THE FORGOTTEN ROOM BY KAREN WHITE, BEATRIZ WILLIAMS, AND LAUREN WILLIG: BOOK REVIEW

historical4 star

The Forgotten Room

By Karen White, Beatriz Williams, and Lauren Willig

ISBN#9780451474629

Author Website: http://karen-white.com/, http://www.beatrizwilliams.com/, http://www.laurenwillig.com/

 

The Forgotten RoomBrought to you by OBS Reviewer Daniele

 

Synopsis:

1945: When the critically wounded Captain Cooper Ravenal is brought to a private hospital on Manhattan’s Upper East Side, young Dr. Kate Schuyler is drawn into a complex mystery that connects three generations of women in her family to a single extraordinary room in a Gilded Age mansion.

Who is the woman in Captain Ravenel’s portrait miniature who looks so much like Kate?  And why is she wearing the ruby pendant handed down to Kate by her mother?  In their pursuit of answers, they find themselves drawn into the turbulent stories of Gilded Age Olive Van Alen, driven from riches to rags, who hired out as a servant in the very house her father designed, and Jazz Age Lucy Young, who came from Brooklyn to Manhattan in pursuit of the father she had never known.  But are Kate and Cooper ready for the secrets that will be revealed in the Forgotten Room?

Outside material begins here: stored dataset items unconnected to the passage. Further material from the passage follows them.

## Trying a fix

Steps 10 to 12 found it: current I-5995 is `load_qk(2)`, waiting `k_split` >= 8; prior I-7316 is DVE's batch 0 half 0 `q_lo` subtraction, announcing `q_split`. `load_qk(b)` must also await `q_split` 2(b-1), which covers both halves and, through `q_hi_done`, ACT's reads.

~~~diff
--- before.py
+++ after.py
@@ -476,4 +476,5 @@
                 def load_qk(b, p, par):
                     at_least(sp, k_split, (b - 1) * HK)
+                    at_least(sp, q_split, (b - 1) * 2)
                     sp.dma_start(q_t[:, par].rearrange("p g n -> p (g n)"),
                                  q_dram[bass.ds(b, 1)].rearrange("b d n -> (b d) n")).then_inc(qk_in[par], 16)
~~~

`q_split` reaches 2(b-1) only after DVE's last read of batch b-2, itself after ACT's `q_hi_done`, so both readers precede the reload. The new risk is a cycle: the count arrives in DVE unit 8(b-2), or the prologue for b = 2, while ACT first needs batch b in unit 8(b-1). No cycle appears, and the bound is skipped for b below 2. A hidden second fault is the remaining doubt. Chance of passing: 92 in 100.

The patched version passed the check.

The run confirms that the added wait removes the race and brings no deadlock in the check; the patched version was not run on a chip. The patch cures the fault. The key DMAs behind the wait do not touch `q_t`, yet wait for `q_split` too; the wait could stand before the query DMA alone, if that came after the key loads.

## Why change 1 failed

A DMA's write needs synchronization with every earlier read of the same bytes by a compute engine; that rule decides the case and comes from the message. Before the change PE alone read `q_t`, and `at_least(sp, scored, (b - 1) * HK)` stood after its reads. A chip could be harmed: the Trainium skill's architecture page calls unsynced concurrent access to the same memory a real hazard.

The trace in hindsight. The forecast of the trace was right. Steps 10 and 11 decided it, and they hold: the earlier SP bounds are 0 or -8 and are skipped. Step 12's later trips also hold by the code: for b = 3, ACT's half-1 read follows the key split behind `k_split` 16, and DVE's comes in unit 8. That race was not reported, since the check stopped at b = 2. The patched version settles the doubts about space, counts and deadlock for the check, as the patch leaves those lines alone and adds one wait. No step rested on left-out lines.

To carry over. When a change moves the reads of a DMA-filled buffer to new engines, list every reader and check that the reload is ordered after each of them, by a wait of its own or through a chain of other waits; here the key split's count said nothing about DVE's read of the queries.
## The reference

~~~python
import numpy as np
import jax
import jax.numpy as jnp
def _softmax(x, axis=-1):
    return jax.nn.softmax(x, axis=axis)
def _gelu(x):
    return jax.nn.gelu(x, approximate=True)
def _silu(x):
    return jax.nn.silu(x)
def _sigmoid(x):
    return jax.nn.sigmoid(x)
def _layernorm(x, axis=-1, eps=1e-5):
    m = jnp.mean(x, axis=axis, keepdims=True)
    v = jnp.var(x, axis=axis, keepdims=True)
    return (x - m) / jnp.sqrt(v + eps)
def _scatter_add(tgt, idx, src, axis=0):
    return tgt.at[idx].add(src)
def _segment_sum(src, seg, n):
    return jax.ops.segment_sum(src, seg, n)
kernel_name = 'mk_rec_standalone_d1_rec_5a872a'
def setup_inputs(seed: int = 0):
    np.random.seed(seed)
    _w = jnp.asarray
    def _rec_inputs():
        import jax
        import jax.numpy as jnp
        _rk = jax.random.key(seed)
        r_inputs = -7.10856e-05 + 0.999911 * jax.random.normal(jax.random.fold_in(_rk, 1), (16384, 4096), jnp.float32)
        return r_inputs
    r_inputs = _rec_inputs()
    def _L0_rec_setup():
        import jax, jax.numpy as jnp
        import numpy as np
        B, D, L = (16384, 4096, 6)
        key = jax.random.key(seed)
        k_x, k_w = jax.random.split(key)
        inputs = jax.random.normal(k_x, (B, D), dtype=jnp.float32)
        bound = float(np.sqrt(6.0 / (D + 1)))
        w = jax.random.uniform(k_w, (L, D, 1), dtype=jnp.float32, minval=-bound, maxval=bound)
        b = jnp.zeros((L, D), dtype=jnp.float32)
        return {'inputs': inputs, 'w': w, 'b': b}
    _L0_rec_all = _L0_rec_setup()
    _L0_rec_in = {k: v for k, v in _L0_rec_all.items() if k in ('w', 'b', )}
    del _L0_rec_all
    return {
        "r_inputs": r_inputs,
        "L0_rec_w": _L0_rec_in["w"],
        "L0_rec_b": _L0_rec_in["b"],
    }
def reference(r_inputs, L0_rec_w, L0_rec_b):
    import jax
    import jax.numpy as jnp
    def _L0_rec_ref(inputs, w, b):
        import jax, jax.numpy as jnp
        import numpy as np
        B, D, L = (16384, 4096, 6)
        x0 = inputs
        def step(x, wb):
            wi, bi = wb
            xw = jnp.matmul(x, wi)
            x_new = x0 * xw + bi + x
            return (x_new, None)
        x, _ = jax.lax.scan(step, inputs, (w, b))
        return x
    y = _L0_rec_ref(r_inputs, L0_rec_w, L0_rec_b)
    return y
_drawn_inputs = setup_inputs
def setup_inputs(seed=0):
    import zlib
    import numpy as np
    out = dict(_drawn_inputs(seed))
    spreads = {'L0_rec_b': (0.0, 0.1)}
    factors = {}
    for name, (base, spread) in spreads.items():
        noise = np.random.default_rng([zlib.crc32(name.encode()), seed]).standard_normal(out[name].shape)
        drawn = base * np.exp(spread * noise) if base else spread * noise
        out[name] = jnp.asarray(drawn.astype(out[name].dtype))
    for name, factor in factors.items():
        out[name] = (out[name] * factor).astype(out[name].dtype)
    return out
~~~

The Forgotten Room, set in alternating time periods, is a sumptuous feast of a novel brought to vivid life by three brilliant storytellers. (Goodreads)

 

Review:

The Forgotten Room tells the heartbreaking tale of three generations of women, each finding love but ruled by class and circumstance.  It is an entertaining trip through the Golden Age, the Roaring Twenties, and World War II, full of timely detail, passion, and the disappointment and regret of lost loves.

 

  1. Olive Van Alen has seen her station in society fall and blames the Pratt family for her father’s downfall and death.  She takes a job as a maid in the mansion in hopes of finding the ammunition she needs to expose Henry August Pratt for the scoundrel that she feels he is and gain justice for her father.  However, she does not count on falling for Pratt’s son Harry, a student and artist with a good heart.

 

  1.  Lucy “Jungmann” Young has left her working class home in Brooklyn for employment at the Manhattan law firm that handles all of the Pratt business.  Based on her mother’s death bed words, she suspects that the baker she knew as her father may not be, and she seeks to find the truth about her parentage.  Working as a secretary for Philip Schuyler, Henry Pratt’s step-grandson, she hopes to find evidence among the Pratt papers, but she does not count on Philip’s charm or meeting John Ravenel, an art dealer from Charleston looking for answers of his own.

 

  1. Kate Schuyler is a woman in a man’s world.  The only female doctor on staff, she is harassed by the other doctors and disrespected by most of the nurses.  She finds herself immediately drawn to her new patient Captain Cooper Ravenel when he arrives at the hospital suffering from a leg wound suffered in Normandy.  He claims that he has been drawing her face since he was a child, and she is amazed when she finds a miniature portrait of a woman with her face wearing the necklace that was given to her by her mother among his possessions.  The pair piece together bits from both of their family histories to solve a mystery of fate.

 

The Forgotten Room has all of the elements that draw me to some of my favorite books – historical settings, a touch of romance, and a mystery to be solved.  It does not hurt that it is co-written by authors I enjoy, Lauren Willig, Karen White, and Beatriz Williams.  Each author wrote one of the threads of the story, providing each female protagonist her own strong, individual voice.  Even so, the overall tone of the novel is consistent and flows seamlessly.  The alternating stories kept me guessing throughout and compelled me to keep reading to unravel the secrets of the past.  As a reader, I could not assume that I had it figured out at any point in the story because, sure enough, my thoughts would be proven wrong.

Yes, The Forgotten Room tells three love stories, but it is really about the repercussions of choices we make and how those choices influence both those around us and generations to come.  The couples in all three threads are victims of circumstance and class standings which they cannot control, but you cannot help but think “if only” they did or said something different, what a different story there would be to tell.  Disappointment and regret are common with all three generations, but also fate plays a part.  You do not know until the very end if there will be a happy ending for any of them or not.  Kate and Cooper were my favorite characters, possibly because Kate did not have any nefarious motives to achieve.

I greatly enjoyed The Forgotten Room and recommend it to fans of any of the authors and those who enjoy historical settings and romance with a touch of intrigue.